To quantify the importance of ICU beds in reducing fatality, the expected number of fatal cases in the hypothetical scenario that no cap existed on the number of ICU bed, was compared with the actual number of fatal cases. Such expected number of fatal cases was estimated using the number of confirmed cases and an average CFR value calculated from the days prior to reaching the cap of ICU beds. This CFR number was ~8.45% as can be construed from Fig. 1a. The resulting expected number of fatal cases is shown in Fig. 1c, which follows the actual number of fatal cases, before ICU bed cap is reached, but remains below the actual number of cases ever since. The numbers for actual fatal cases, the expected fatal cases as well as the number of cases that receive intensive care are used to quantitatively estimate the effect of shortage of ICU beds on exacerbation of fatality rate. For this purpose, the fatality rate was estimated for critical cases who did not have access to standard ICU beds and was compared with that of those who had access to them, which are assumed to form ~40% of the cases.

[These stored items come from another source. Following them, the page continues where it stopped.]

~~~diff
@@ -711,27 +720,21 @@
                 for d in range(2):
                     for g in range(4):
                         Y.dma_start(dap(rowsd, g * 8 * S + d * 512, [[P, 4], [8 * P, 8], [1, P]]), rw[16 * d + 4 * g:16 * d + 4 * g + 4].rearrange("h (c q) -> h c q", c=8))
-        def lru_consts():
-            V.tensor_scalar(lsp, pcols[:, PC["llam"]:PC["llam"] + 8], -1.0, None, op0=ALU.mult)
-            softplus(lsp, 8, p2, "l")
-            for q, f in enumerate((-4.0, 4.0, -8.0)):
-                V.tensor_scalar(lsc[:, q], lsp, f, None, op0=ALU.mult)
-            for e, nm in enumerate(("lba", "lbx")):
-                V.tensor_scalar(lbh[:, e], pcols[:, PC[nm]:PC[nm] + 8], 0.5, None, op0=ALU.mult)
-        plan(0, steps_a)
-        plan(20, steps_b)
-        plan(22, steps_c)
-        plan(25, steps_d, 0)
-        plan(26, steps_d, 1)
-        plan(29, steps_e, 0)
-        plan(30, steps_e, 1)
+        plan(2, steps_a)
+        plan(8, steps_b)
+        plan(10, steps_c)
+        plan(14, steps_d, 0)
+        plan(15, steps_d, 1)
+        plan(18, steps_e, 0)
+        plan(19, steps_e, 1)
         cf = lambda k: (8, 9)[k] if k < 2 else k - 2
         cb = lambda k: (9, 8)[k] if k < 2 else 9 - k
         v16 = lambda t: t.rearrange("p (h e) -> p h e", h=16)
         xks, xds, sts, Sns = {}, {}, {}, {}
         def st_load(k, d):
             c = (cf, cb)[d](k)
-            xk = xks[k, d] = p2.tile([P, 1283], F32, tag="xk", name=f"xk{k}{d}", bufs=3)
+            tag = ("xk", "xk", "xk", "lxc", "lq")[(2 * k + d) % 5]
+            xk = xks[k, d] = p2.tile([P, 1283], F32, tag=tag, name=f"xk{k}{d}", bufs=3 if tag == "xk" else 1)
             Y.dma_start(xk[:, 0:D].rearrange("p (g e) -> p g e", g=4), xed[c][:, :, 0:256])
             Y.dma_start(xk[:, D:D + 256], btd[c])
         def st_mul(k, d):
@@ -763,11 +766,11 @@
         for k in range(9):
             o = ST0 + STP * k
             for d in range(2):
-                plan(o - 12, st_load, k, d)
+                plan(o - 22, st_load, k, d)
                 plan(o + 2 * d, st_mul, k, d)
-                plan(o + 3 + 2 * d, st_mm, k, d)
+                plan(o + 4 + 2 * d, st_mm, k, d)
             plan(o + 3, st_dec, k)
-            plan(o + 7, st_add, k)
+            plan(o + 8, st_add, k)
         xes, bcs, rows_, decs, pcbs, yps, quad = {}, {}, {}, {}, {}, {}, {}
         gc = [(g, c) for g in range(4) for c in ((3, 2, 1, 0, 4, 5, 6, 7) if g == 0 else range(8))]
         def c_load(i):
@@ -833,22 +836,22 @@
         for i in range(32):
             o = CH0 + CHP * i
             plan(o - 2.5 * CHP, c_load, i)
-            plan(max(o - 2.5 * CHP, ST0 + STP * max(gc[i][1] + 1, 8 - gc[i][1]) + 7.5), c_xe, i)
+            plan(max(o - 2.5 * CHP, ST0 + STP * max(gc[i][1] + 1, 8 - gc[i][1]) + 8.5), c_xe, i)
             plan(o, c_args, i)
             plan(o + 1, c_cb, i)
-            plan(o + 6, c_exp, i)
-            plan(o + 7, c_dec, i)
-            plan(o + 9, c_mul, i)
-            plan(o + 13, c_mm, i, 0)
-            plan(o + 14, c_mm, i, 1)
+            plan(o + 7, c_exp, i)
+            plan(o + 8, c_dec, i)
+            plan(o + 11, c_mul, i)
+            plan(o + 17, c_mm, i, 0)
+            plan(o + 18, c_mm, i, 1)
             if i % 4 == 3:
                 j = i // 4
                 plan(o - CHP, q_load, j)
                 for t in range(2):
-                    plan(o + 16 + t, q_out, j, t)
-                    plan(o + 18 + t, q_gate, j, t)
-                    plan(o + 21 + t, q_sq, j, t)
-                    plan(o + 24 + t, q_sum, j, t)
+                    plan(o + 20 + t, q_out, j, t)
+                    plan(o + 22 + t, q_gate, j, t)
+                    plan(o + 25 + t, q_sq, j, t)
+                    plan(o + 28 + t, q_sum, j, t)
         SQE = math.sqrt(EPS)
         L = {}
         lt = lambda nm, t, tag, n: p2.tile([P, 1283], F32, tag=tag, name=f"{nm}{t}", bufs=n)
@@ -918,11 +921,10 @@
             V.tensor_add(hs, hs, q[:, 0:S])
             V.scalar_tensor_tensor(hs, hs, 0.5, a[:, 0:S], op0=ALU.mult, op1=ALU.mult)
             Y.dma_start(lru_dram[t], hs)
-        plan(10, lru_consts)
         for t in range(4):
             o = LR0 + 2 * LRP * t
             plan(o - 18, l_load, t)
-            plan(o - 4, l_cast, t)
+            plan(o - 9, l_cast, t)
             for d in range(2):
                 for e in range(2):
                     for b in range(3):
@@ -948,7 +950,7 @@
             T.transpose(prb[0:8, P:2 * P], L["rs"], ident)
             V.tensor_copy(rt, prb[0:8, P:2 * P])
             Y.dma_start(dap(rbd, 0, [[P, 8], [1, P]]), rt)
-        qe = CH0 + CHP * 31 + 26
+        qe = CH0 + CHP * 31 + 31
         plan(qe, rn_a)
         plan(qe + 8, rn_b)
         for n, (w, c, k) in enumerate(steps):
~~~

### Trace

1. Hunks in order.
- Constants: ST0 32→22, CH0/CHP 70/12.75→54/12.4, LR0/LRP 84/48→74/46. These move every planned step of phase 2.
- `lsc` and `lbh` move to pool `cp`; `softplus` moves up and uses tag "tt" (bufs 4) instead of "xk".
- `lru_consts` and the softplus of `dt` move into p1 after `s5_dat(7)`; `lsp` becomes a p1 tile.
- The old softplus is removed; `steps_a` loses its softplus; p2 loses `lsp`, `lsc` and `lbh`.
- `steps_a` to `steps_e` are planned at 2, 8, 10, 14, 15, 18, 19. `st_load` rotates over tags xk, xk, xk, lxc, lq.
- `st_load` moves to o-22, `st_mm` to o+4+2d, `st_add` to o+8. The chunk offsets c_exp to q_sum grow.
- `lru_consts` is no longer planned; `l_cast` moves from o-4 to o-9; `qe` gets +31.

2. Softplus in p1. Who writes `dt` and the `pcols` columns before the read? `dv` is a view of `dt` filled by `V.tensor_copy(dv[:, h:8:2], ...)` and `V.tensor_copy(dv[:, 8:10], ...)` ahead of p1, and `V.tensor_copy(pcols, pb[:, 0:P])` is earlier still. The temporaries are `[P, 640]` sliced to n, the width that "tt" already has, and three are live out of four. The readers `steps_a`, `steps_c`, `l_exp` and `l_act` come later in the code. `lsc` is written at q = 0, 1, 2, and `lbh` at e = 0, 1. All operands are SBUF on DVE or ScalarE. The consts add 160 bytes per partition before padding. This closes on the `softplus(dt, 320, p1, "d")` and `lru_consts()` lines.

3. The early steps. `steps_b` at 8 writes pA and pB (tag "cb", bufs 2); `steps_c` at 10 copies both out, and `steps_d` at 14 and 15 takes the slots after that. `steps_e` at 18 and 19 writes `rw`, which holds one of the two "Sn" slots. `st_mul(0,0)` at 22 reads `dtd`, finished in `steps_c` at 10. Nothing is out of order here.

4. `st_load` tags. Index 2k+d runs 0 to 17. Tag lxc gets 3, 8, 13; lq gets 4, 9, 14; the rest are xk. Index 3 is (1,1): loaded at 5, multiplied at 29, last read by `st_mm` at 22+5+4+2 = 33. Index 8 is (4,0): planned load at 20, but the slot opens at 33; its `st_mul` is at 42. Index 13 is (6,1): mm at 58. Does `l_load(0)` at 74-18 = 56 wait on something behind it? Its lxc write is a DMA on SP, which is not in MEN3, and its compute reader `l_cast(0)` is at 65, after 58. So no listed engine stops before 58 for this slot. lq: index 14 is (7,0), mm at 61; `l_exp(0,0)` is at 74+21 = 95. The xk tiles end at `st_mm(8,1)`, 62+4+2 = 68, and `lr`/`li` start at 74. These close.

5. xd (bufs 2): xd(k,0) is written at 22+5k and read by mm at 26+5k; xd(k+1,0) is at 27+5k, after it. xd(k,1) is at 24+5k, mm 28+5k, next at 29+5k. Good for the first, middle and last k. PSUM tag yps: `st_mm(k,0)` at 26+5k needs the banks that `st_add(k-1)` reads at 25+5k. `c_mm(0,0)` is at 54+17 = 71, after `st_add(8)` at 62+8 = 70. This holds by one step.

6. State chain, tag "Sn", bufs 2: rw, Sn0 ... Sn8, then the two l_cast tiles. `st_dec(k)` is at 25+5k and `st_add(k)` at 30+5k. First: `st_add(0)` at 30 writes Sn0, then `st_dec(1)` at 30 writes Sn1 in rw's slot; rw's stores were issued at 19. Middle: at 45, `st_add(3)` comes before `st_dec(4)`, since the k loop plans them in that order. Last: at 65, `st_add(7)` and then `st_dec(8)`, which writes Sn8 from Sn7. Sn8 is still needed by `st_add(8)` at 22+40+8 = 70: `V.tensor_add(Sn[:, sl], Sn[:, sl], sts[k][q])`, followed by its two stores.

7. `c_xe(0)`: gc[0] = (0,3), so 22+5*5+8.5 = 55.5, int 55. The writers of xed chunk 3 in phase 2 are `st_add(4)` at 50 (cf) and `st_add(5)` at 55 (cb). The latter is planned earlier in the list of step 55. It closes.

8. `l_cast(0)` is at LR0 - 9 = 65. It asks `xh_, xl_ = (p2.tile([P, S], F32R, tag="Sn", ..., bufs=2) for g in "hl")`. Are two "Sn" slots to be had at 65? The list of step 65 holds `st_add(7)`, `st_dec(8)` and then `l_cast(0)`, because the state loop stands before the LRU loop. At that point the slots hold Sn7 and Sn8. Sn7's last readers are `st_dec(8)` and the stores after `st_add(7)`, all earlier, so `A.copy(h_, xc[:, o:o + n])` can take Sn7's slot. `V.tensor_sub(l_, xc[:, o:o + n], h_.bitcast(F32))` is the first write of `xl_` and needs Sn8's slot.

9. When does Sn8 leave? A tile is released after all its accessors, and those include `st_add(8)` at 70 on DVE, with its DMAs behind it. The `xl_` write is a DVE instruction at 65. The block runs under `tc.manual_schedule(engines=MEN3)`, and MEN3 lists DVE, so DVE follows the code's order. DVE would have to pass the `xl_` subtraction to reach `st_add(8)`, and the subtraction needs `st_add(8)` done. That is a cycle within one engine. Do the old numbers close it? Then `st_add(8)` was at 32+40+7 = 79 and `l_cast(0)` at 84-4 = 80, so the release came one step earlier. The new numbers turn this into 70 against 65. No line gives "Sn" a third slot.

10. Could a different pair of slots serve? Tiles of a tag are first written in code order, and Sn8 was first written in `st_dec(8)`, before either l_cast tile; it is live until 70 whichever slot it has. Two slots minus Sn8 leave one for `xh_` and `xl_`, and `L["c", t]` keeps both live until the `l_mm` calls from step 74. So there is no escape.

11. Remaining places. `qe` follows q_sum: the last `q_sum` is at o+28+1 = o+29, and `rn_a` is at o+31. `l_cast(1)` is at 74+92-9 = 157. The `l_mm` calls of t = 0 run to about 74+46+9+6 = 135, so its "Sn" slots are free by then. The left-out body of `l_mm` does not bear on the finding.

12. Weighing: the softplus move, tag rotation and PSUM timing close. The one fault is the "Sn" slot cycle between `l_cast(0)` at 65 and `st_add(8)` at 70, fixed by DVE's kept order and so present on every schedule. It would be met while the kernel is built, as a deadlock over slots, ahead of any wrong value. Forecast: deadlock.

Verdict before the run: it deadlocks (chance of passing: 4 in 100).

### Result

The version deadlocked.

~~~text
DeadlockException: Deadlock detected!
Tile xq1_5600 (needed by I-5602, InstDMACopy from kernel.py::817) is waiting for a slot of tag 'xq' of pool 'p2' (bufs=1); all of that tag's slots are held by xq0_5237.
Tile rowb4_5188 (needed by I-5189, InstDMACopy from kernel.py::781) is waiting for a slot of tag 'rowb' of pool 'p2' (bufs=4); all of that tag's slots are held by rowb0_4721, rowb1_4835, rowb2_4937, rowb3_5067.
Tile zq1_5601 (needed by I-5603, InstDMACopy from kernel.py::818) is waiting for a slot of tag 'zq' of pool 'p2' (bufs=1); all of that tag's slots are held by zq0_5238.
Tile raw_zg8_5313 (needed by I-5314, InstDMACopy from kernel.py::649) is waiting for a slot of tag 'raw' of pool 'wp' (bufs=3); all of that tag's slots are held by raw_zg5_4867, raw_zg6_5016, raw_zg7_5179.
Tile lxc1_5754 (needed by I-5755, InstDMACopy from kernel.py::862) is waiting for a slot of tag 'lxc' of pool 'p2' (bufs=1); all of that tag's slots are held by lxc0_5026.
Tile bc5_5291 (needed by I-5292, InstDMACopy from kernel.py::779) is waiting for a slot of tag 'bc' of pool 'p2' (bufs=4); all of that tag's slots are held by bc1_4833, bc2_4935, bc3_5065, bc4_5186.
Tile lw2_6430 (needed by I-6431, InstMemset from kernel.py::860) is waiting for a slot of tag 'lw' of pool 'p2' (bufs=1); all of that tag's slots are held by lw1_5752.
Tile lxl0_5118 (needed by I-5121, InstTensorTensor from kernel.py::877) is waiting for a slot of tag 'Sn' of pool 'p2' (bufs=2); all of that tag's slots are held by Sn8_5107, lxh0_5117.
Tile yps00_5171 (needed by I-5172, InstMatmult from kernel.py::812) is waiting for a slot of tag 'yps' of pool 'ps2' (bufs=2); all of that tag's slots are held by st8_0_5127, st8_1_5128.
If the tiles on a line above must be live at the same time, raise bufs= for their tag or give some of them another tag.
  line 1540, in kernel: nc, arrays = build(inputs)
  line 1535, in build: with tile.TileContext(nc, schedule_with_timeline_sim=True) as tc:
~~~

This result is presented in Fig. 1d. Note that, as opposed to the fatality rate for the group that had access to ICU beds, the fatality rate of the group that did not have access to ICU is graphed only after March 8. The reason for doing so is that, the latter group essentially was non-existing before March 8, as the cap of ICU beds was not reached yet. The fatality rate for the group, without access to ICU, spiked to ~96% right after the cap was reached and slowly stabilized at ~76%. This means that the chance of living for cases in need of intensive care, but not having access to it, was only about ~24% as opposed to the ~60% chance of living for the group that received the intensive care. The fatality rate of the group with no intensive care never reached 40%.
New York
Based on an 82% occupancy rate for ICU beds in New York, as reported in Wunsch et al. [25], we have estimated the number of available ICU beds in New York to be 850. Similar to Lombardy’s case, by assuming a 40% fatality rate for critical cases who receive intensive care, it is estimated that the cap of health care is reached when the fatality cases are 340, which occurs on March 26. Figure 1b depicts the CFR for New York over time. Interestingly, it is evident, that on March 26, there is a sudden raise in CFR value, which supports the hypothesis that reaching health care cap immediately exacerbates CFR.